Ritengono di utilizzarli nei loro futuri impegni ecclesiali ma si esprimono poco e chiedono una maggiore formazione all’ambiente digitale
Se al suo ingresso in Seminario, un seminarista su dieci (9,1%) non era iscritto ad alcun social media, oggi il 99% dei seminaristi ha un profilo social. Per l’88% dei candidati al sacerdozio, “possono essere strumenti utili alla pastorale” e “pensano di utilizzarli nei loro futuri impegni ecclesiali”. WhatsApp (96,2), Facebook (74,2%), Instagram (70,8%), Youtube (67,5%) e TikTok (15,3%) sono le piattaforme più abitate online dai seminaristi in Italia.

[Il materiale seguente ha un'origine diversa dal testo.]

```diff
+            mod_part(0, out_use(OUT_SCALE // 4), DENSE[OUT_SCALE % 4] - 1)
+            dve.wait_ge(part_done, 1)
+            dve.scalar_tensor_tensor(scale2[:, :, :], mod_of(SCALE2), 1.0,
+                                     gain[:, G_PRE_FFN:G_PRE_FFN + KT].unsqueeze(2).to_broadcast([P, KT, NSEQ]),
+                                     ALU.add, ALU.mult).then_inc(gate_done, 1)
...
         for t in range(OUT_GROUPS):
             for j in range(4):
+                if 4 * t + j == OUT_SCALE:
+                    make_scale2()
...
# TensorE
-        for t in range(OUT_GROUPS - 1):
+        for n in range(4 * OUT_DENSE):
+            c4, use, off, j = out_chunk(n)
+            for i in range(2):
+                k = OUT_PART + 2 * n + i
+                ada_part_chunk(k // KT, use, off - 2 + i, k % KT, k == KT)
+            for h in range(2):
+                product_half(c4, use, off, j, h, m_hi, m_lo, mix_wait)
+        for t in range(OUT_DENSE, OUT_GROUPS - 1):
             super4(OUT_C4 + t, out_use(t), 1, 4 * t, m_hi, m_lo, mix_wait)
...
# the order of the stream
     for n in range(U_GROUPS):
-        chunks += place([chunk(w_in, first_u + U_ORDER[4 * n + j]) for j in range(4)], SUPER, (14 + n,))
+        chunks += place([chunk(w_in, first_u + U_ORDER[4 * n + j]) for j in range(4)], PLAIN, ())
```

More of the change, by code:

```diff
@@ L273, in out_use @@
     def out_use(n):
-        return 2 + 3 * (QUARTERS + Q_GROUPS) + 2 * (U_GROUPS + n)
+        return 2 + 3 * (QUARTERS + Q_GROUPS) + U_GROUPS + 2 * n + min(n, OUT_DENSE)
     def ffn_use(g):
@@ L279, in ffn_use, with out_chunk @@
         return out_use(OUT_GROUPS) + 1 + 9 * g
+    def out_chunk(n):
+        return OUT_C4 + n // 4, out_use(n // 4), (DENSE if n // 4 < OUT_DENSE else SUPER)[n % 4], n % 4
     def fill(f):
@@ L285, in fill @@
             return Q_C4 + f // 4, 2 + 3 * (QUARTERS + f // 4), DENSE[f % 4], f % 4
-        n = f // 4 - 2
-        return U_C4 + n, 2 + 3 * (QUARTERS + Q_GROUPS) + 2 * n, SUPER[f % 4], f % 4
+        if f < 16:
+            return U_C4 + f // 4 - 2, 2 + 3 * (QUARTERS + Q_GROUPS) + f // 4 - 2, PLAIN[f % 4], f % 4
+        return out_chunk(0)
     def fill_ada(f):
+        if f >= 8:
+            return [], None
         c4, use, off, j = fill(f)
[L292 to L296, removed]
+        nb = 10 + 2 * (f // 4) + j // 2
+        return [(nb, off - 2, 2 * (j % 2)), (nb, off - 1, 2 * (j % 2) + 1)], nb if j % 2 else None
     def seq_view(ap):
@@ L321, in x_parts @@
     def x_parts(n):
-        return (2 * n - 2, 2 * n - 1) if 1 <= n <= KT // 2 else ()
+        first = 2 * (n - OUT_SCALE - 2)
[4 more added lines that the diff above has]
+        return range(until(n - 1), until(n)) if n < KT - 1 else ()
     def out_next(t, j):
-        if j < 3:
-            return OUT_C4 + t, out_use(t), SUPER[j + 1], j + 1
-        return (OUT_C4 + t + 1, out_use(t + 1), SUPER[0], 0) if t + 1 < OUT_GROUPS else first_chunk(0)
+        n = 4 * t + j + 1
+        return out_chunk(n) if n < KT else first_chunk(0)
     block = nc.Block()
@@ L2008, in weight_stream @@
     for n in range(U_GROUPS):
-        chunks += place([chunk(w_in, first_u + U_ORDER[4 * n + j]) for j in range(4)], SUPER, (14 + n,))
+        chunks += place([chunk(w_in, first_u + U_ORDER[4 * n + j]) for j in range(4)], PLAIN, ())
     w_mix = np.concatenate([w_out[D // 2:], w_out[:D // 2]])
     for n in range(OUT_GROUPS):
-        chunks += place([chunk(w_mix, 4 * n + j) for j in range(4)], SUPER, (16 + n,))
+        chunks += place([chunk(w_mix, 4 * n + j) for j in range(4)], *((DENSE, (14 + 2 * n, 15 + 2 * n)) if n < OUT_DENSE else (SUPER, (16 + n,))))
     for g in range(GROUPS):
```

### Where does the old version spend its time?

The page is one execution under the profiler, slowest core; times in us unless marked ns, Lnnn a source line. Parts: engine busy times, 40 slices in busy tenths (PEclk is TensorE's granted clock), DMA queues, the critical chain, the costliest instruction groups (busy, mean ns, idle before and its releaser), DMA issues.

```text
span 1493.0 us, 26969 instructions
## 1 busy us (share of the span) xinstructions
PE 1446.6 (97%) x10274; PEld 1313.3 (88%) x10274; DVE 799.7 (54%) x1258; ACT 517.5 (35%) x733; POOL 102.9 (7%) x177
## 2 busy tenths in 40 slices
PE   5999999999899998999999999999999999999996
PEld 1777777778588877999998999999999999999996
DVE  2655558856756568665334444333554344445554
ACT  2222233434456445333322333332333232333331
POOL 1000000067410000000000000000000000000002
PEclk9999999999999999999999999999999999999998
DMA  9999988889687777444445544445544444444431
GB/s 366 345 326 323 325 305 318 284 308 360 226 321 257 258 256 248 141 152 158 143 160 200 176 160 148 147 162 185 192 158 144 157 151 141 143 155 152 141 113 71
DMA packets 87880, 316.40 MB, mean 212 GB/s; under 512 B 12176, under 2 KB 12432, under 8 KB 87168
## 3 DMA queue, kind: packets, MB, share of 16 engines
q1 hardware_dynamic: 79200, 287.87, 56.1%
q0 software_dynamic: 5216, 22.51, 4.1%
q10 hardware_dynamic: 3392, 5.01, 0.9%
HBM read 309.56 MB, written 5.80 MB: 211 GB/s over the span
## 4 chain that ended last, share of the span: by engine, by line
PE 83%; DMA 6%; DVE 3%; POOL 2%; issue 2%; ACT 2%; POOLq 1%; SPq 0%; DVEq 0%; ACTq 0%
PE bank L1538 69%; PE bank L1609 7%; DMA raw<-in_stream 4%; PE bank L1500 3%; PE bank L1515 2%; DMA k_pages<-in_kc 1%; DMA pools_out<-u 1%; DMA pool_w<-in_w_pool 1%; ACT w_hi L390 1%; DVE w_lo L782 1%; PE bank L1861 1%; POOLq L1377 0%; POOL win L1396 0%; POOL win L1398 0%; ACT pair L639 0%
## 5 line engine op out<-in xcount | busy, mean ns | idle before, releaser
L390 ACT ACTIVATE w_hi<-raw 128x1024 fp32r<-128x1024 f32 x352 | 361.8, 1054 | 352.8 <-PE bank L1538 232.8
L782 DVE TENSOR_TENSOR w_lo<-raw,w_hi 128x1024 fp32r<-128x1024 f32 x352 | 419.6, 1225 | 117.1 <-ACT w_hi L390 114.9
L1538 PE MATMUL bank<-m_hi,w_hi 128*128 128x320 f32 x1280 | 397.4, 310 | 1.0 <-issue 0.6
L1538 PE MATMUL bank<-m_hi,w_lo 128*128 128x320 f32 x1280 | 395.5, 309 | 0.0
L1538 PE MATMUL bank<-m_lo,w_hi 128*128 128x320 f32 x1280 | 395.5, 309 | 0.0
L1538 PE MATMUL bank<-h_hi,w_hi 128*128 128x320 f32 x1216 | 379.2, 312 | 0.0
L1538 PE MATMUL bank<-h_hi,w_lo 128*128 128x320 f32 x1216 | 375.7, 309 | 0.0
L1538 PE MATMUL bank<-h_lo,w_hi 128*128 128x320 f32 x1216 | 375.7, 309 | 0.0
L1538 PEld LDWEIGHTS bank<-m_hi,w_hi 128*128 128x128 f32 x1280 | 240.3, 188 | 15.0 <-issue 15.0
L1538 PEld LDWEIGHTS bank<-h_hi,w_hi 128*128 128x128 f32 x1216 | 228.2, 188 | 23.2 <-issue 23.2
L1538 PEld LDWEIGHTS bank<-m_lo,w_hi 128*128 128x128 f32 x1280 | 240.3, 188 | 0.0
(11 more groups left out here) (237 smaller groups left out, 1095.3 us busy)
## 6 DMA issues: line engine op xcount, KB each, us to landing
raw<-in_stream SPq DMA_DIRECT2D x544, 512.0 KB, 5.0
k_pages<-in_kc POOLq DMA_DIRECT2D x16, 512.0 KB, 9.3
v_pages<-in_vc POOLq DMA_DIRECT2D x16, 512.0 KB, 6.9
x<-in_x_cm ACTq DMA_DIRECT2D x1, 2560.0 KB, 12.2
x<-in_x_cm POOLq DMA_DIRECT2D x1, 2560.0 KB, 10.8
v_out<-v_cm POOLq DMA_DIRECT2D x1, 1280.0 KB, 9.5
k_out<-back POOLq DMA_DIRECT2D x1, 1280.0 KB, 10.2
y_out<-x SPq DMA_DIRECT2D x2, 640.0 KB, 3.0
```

Sono alcuni dei risultati della ricerca triennale di dottorato contenuti nel libro “La comunicazione della Chiesa che verrà. Indagine su seminaristi e social media” (2025, Tau editrice) di Fabio Bolzetta, giornalista e presidente dell’Associazione dei WebCattolici Italiani (WeCa).
L’indagine – la prima dedicata esclusivamente a seminaristi in Italia e social media – è stata promossa da WeCa con la supervisione scientifica dell’Università Pontificia Salesiana e in collaborazione con l’Ufficio nazionale per la pastorale delle vocazioni – il cui direttore e sottosegretario CEI don Michele Gianola ha firmato la prefazione – e l’Ufficio nazionale per le Comunicazioni Sociali della Conferenza Episcopale Italiana.
La costruzione del quadro teorico ha posto le basi per la formulazione delle domande della ricerca, che è stata condotta, dopo uno studio esplorativo, un pre-test e interviste qualitative, attraverso la somministrazione di un questionario anonimo, compilato grazie alla disponibilità dei seminaristi e dei rettori dei Seminari maggiori d’Italia.
Nella maggioranza delle risposte del campione viene ribadita la priorità e l’importanza delle relazioni in presenza. Dal punto di vista quantitativo, quasi un seminarista su tre (28,7%), nel suo profilo più seguito, registra sino a 400 follower; il 16,7%, invece, può contare su una rete di oltre mille persone online.
Ma la loro presenza sul web è inversamente proporzionale alla disponibilità di esprimersi pubblicamente sui social: il 26,8% dichiara di non pubblicare mai contenuti sui social. Il 31,1% pubblica un post o una storia soltanto una o due volte al mese.
Una presenza incerta, che condivide contenuti altrui piuttosto che quelli autoprodotti e dove la pubblicazione di selfie è superiore a quella dei video. Ecco perché il 64,4% dei futuri presbiteri avverte la necessità di una specifica formazione all’ambiente e agli strumenti del digitale chiedendo che la formazione ai social media sia inserita nella proposta formativa dei Seminari.
Interessanti anche i risultati emersi in merito agli interessi, alle figure sacerdotali di riferimento e alle professioni precedenti alla vocazione con un caleidoscopio di esperienze: dal settore della ristorazione a quello dell’insegnamento da quello operaio e delle professioni stagionali sino, pur in misura minore, anche a esperienze di meccanico, avvocato, vivaista e infermiere.
Secondo i dati statistici più recenti, sono 1.698 seminaristi diocesani che studiano nei Seminari maggiori del nostro Paese con una età media di 28 anni. Il libro “La Comunicazione della Chiesa. Indagine su seminaristi e i social media” è stato presentato oggi alla libreria Paoline International di Roma.